**Instructions for the task**
Keep only the lines from the start of the data through the line containing "49 are written.", and output them exactly.

**Given records**
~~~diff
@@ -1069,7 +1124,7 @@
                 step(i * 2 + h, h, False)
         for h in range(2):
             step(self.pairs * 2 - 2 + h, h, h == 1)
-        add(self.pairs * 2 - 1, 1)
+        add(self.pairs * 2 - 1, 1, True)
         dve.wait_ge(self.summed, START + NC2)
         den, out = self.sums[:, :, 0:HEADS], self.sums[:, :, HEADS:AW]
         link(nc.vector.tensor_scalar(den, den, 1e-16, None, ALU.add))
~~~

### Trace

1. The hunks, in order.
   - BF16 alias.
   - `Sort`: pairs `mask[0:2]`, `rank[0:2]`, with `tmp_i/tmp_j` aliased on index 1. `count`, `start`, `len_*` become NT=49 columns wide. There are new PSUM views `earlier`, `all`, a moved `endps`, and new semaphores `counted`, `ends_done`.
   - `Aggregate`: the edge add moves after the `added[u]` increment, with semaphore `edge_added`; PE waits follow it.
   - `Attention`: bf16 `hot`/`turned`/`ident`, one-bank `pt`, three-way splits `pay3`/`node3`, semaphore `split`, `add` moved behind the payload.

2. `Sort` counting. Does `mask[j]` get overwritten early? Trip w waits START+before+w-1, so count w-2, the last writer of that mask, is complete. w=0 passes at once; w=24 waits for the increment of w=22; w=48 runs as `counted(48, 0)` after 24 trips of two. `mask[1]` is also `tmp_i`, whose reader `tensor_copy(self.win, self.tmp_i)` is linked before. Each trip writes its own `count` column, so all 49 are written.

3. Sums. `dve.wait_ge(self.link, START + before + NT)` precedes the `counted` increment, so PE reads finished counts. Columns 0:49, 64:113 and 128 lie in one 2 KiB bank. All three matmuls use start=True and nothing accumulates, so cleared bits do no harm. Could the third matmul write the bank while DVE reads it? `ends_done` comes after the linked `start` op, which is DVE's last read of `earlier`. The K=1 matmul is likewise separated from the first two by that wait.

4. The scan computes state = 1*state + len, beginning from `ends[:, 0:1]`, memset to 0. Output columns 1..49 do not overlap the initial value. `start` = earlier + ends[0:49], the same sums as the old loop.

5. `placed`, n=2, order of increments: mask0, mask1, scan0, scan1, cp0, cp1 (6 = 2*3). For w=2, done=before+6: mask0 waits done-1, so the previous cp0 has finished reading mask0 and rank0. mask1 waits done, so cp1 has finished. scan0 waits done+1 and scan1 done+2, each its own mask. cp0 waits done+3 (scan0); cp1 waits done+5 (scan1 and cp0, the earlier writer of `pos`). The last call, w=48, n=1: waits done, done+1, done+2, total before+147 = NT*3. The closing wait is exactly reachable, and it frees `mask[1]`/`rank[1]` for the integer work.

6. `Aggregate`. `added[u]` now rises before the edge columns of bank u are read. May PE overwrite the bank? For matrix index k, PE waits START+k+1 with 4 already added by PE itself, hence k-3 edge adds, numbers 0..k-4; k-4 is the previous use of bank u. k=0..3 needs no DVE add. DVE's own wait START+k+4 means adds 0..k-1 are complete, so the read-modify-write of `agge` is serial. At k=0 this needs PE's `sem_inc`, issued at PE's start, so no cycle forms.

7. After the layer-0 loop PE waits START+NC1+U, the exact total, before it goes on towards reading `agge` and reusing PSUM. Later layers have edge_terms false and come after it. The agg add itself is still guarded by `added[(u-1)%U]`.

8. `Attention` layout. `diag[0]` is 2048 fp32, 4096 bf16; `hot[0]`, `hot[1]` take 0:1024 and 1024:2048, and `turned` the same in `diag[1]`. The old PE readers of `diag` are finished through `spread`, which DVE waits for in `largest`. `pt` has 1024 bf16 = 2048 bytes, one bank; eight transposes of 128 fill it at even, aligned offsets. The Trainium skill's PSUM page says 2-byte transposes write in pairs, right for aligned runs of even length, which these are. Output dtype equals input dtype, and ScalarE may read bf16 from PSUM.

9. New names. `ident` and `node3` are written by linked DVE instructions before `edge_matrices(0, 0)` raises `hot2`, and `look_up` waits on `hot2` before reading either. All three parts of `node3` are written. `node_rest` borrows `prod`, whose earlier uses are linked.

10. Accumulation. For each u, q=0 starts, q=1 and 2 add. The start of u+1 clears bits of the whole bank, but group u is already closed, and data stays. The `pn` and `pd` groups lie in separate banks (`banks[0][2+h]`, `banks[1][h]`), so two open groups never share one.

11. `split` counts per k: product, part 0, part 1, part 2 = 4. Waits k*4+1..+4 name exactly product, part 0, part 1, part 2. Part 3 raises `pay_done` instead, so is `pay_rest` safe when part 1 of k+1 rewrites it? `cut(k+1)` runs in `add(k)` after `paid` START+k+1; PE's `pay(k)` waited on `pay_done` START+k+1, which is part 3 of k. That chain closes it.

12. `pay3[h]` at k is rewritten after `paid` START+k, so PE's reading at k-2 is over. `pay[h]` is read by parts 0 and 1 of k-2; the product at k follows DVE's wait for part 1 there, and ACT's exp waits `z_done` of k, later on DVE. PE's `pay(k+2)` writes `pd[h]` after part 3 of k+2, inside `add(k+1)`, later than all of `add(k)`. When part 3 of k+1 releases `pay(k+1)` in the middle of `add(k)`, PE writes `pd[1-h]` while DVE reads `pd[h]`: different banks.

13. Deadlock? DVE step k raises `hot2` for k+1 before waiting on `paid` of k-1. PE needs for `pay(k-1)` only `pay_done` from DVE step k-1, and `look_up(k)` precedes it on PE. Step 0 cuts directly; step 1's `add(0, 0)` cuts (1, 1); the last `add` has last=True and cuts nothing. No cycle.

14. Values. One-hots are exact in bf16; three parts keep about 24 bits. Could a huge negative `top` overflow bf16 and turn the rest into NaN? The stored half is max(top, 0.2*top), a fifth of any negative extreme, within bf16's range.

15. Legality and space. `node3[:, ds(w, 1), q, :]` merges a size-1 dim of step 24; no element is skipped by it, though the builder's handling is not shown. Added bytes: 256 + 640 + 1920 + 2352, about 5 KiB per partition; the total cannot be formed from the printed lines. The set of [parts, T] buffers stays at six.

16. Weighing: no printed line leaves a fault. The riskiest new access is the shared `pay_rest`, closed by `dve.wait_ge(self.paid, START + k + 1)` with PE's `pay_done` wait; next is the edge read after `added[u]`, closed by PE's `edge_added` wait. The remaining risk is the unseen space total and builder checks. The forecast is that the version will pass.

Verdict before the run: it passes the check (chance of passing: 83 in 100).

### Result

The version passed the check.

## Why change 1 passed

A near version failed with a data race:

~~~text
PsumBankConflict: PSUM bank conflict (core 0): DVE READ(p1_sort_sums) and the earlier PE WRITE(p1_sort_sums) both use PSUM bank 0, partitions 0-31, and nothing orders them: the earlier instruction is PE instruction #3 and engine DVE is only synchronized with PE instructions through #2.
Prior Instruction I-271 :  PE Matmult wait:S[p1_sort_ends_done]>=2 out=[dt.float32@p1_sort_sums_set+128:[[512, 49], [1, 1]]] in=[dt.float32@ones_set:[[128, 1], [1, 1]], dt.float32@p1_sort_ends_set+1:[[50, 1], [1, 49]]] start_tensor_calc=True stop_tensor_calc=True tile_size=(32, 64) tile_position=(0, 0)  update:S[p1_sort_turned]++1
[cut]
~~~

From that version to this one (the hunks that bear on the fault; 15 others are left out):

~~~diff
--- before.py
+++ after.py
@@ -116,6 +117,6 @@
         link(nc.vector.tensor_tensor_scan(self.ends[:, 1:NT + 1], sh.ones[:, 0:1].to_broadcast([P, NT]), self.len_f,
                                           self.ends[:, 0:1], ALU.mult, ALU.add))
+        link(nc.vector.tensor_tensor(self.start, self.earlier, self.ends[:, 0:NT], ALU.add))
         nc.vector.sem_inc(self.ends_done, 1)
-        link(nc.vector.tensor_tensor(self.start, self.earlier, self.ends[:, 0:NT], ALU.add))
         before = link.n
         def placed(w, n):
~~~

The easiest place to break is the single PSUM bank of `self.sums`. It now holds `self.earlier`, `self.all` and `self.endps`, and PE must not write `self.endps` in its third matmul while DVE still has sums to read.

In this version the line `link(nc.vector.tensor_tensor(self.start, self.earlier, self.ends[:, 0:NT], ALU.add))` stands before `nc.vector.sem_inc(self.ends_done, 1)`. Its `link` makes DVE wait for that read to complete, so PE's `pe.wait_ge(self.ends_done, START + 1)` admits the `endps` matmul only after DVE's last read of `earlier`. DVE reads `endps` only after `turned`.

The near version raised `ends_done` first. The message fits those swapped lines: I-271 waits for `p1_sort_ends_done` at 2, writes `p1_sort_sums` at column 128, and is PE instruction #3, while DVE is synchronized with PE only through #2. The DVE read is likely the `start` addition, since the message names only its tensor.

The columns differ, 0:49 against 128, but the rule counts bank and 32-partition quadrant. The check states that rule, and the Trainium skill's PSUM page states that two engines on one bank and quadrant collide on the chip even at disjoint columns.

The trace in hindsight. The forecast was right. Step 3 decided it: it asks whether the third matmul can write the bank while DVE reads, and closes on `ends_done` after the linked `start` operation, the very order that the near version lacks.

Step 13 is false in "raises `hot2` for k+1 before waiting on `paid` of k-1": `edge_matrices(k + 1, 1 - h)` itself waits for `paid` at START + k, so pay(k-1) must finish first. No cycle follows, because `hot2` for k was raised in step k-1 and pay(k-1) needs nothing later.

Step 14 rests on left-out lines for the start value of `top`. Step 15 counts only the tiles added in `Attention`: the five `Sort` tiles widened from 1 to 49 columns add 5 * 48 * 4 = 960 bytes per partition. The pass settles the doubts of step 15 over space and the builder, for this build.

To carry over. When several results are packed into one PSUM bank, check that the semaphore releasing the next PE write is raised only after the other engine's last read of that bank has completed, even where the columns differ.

**Solved problem**
~~~diff
@@ -1069,7 +1124,7 @@
                 step(i * 2 + h, h, False)
         for h in range(2):
             step(self.pairs * 2 - 2 + h, h, h == 1)
-        add(self.pairs * 2 - 1, 1)
+        add(self.pairs * 2 - 1, 1, True)
         dve.wait_ge(self.summed, START + NC2)
         den, out = self.sums[:, :, 0:HEADS], self.sums[:, :, HEADS:AW]
         link(nc.vector.tensor_scalar(den, den, 1e-16, None, ALU.add))
~~~

### Trace

1. The hunks, in order.
   - BF16 alias.
   - `Sort`: pairs `mask[0:2]`, `rank[0:2]`, with `tmp_i/tmp_j` aliased on index 1. `count`, `start`, `len_*` become NT=49 columns wide. There are new PSUM views `earlier`, `all`, a moved `endps`, and new semaphores `counted`, `ends_done`.
   - `Aggregate`: the edge add moves after the `added[u]` increment, with semaphore `edge_added`; PE waits follow it.
   - `Attention`: bf16 `hot`/`turned`/`ident`, one-bank `pt`, three-way splits `pay3`/`node3`, semaphore `split`, `add` moved behind the payload.

2. `Sort` counting. Does `mask[j]` get overwritten early? Trip w waits START+before+w-1, so count w-2, the last writer of that mask, is complete. w=0 passes at once; w=24 waits for the increment of w=22; w=48 runs as `counted(48, 0)` after 24 trips of two. `mask[1]` is also `tmp_i`, whose reader `tensor_copy(self.win, self.tmp_i)` is linked before. Each trip writes its own `count` column, so all 49 are written.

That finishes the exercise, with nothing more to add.